# Exercise requirements
Please copy out the records that follow exactly as they stand.

# Data section
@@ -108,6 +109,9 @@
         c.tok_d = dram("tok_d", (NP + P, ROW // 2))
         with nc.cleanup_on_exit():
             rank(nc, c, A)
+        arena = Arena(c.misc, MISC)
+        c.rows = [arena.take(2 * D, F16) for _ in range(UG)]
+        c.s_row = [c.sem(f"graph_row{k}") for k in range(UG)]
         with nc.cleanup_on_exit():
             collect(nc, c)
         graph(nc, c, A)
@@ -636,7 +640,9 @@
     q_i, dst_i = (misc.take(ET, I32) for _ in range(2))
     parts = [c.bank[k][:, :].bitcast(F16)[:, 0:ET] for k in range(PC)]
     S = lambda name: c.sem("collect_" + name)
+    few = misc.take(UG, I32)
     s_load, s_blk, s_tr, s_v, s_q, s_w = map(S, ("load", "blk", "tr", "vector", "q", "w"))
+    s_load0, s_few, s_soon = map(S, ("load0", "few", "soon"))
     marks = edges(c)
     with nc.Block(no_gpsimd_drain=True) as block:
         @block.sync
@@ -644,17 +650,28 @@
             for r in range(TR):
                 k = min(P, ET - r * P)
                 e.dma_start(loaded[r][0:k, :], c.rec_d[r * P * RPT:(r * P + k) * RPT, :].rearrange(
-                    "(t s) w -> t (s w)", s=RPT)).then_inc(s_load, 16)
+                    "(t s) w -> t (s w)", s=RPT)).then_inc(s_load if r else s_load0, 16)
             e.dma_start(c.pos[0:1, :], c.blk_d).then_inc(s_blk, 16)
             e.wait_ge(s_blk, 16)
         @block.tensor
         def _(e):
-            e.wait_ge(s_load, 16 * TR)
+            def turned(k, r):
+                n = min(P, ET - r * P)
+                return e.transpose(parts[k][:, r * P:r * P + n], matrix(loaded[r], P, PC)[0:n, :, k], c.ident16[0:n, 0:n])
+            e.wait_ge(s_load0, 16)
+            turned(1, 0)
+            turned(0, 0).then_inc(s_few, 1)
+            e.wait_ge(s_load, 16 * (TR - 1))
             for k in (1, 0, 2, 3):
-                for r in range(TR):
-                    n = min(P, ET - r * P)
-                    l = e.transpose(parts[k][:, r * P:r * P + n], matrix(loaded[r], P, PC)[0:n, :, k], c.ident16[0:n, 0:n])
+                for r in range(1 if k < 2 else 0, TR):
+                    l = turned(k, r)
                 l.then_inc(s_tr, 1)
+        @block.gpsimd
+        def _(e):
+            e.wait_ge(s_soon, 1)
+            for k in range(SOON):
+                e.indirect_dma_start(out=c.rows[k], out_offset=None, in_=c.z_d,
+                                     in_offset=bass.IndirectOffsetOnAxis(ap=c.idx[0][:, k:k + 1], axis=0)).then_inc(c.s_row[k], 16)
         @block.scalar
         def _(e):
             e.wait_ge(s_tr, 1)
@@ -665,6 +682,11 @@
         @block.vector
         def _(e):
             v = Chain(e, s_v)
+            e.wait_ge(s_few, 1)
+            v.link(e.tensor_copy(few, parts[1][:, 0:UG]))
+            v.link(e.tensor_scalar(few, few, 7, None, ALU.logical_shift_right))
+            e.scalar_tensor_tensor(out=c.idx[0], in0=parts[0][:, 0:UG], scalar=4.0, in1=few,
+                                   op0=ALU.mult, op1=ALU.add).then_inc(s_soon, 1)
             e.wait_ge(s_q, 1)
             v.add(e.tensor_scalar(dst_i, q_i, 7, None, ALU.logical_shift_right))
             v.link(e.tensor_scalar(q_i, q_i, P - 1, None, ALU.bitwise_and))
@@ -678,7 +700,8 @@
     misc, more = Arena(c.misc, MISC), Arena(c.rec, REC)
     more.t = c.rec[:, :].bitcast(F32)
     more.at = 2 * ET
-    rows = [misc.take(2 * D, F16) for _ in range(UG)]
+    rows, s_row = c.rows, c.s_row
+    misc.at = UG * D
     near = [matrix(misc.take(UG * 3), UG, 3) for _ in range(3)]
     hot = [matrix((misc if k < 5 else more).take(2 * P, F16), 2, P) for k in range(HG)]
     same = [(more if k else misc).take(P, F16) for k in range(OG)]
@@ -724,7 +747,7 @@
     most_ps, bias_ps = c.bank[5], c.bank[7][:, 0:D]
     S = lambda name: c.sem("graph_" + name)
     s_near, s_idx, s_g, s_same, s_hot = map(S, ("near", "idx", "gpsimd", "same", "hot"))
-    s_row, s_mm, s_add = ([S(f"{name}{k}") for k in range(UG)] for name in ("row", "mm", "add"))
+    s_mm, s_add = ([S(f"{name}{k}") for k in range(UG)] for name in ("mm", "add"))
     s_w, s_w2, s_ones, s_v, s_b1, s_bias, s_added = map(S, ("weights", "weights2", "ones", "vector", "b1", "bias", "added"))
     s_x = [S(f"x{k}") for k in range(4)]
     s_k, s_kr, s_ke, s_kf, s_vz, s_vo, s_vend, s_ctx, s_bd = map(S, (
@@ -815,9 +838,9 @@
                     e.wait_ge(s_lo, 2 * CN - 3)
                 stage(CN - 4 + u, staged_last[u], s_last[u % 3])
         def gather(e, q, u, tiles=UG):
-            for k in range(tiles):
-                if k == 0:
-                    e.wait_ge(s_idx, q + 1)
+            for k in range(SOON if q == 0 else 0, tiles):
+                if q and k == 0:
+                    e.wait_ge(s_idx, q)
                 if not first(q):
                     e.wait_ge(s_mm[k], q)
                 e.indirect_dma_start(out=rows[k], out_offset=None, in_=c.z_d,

# Written response
@@ -108,6 +109,9 @@
         c.tok_d = dram("tok_d", (NP + P, ROW // 2))
         with nc.cleanup_on_exit():
             rank(nc, c, A)
+        arena = Arena(c.misc, MISC)
+        c.rows = [arena.take(2 * D, F16) for _ in range(UG)]
+        c.s_row = [c.sem(f"graph_row{k}") for k in range(UG)]
         with nc.cleanup_on_exit():
             collect(nc, c)
         graph(nc, c, A)
@@ -636,7 +640,9 @@
     q_i, dst_i = (misc.take(ET, I32) for _ in range(2))
     parts = [c.bank[k][:, :].bitcast(F16)[:, 0:ET] for k in range(PC)]
     S = lambda name: c.sem("collect_" + name)
+    few = misc.take(UG, I32)
     s_load, s_blk, s_tr, s_v, s_q, s_w = map(S, ("load", "blk", "tr", "vector", "q", "w"))
+    s_load0, s_few, s_soon = map(S, ("load0", "few", "soon"))
     marks = edges(c)
     with nc.Block(no_gpsimd_drain=True) as block:
         @block.sync
@@ -644,17 +650,28 @@
             for r in range(TR):
                 k = min(P, ET - r * P)
                 e.dma_start(loaded[r][0:k, :], c.rec_d[r * P * RPT:(r * P + k) * RPT, :].rearrange(
-                    "(t s) w -> t (s w)", s=RPT)).then_inc(s_load, 16)
+                    "(t s) w -> t (s w)", s=RPT)).then_inc(s_load if r else s_load0, 16)
             e.dma_start(c.pos[0:1, :], c.blk_d).then_inc(s_blk, 16)
             e.wait_ge(s_blk, 16)
         @block.tensor
         def _(e):
-            e.wait_ge(s_load, 16 * TR)
+            def turned(k, r):
+                n = min(P, ET - r * P)
+                return e.transpose(parts[k][:, r * P:r * P + n], matrix(loaded[r], P, PC)[0:n, :, k], c.ident16[0:n, 0:n])
+            e.wait_ge(s_load0, 16)
+            turned(1, 0)
+            turned(0, 0).then_inc(s_few, 1)
+            e.wait_ge(s_load, 16 * (TR - 1))
             for k in (1, 0, 2, 3):
-                for r in range(TR):
-                    n = min(P, ET - r * P)
-                    l = e.transpose(parts[k][:, r * P:r * P + n], matrix(loaded[r], P, PC)[0:n, :, k], c.ident16[0:n, 0:n])
+                for r in range(1 if k < 2 else 0, TR):
+                    l = turned(k, r)
                 l.then_inc(s_tr, 1)
+        @block.gpsimd
+        def _(e):
+            e.wait_ge(s_soon, 1)
+            for k in range(SOON):
+                e.indirect_dma_start(out=c.rows[k], out_offset=None, in_=c.z_d,
+                                     in_offset=bass.IndirectOffsetOnAxis(ap=c.idx[0][:, k:k + 1], axis=0)).then_inc(c.s_row[k], 16)
         @block.scalar
         def _(e):
             e.wait_ge(s_tr, 1)
@@ -665,6 +682,11 @@
         @block.vector
         def _(e):
             v = Chain(e, s_v)
+            e.wait_ge(s_few, 1)
+            v.link(e.tensor_copy(few, parts[1][:, 0:UG]))
+            v.link(e.tensor_scalar(few, few, 7, None, ALU.logical_shift_right))
+            e.scalar_tensor_tensor(out=c.idx[0], in0=parts[0][:, 0:UG], scalar=4.0, in1=few,
+                                   op0=ALU.mult, op1=ALU.add).then_inc(s_soon, 1)
             e.wait_ge(s_q, 1)
             v.add(e.tensor_scalar(dst_i, q_i, 7, None, ALU.logical_shift_right))
             v.link(e.tensor_scalar(q_i, q_i, P - 1, None, ALU.bitwise_and))
@@ -678,7 +700,8 @@
     misc, more = Arena(c.misc, MISC), Arena(c.rec, REC)
     more.t = c.rec[:, :].bitcast(F32)
     more.at = 2 * ET
-    rows = [misc.take(2 * D, F16) for _ in range(UG)]
+    rows, s_row = c.rows, c.s_row
+    misc.at = UG * D
     near = [matrix(misc.take(UG * 3), UG, 3) for _ in range(3)]
     hot = [matrix((misc if k < 5 else more).take(2 * P, F16), 2, P) for k in range(HG)]
     same = [(more if k else misc).take(P, F16) for k in range(OG)]
@@ -724,7 +747,7 @@
     most_ps, bias_ps = c.bank[5], c.bank[7][:, 0:D]
     S = lambda name: c.sem("graph_" + name)
     s_near, s_idx, s_g, s_same, s_hot = map(S, ("near", "idx", "gpsimd", "same", "hot"))
-    s_row, s_mm, s_add = ([S(f"{name}{k}") for k in range(UG)] for name in ("row", "mm", "add"))
+    s_mm, s_add = ([S(f"{name}{k}") for k in range(UG)] for name in ("mm", "add"))
     s_w, s_w2, s_ones, s_v, s_b1, s_bias, s_added = map(S, ("weights", "weights2", "ones", "vector", "b1", "bias", "added"))
     s_x = [S(f"x{k}") for k in range(4)]
     s_k, s_kr, s_ke, s_kf, s_vz, s_vo, s_vend, s_ctx, s_bd = map(S, (
@@ -815,9 +838,9 @@
                     e.wait_ge(s_lo, 2 * CN - 3)
                 stage(CN - 4 + u, staged_last[u], s_last[u % 3])
         def gather(e, q, u, tiles=UG):
-            for k in range(tiles):
-                if k == 0:
-                    e.wait_ge(s_idx, q + 1)
+            for k in range(SOON if q == 0 else 0, tiles):
+                if q and k == 0:
+                    e.wait_ge(s_idx, q)
                 if not first(q):
                     e.wait_ge(s_mm[k], q)
                 e.indirect_dma_start(out=rows[k], out_offset=None, in_=c.z_d,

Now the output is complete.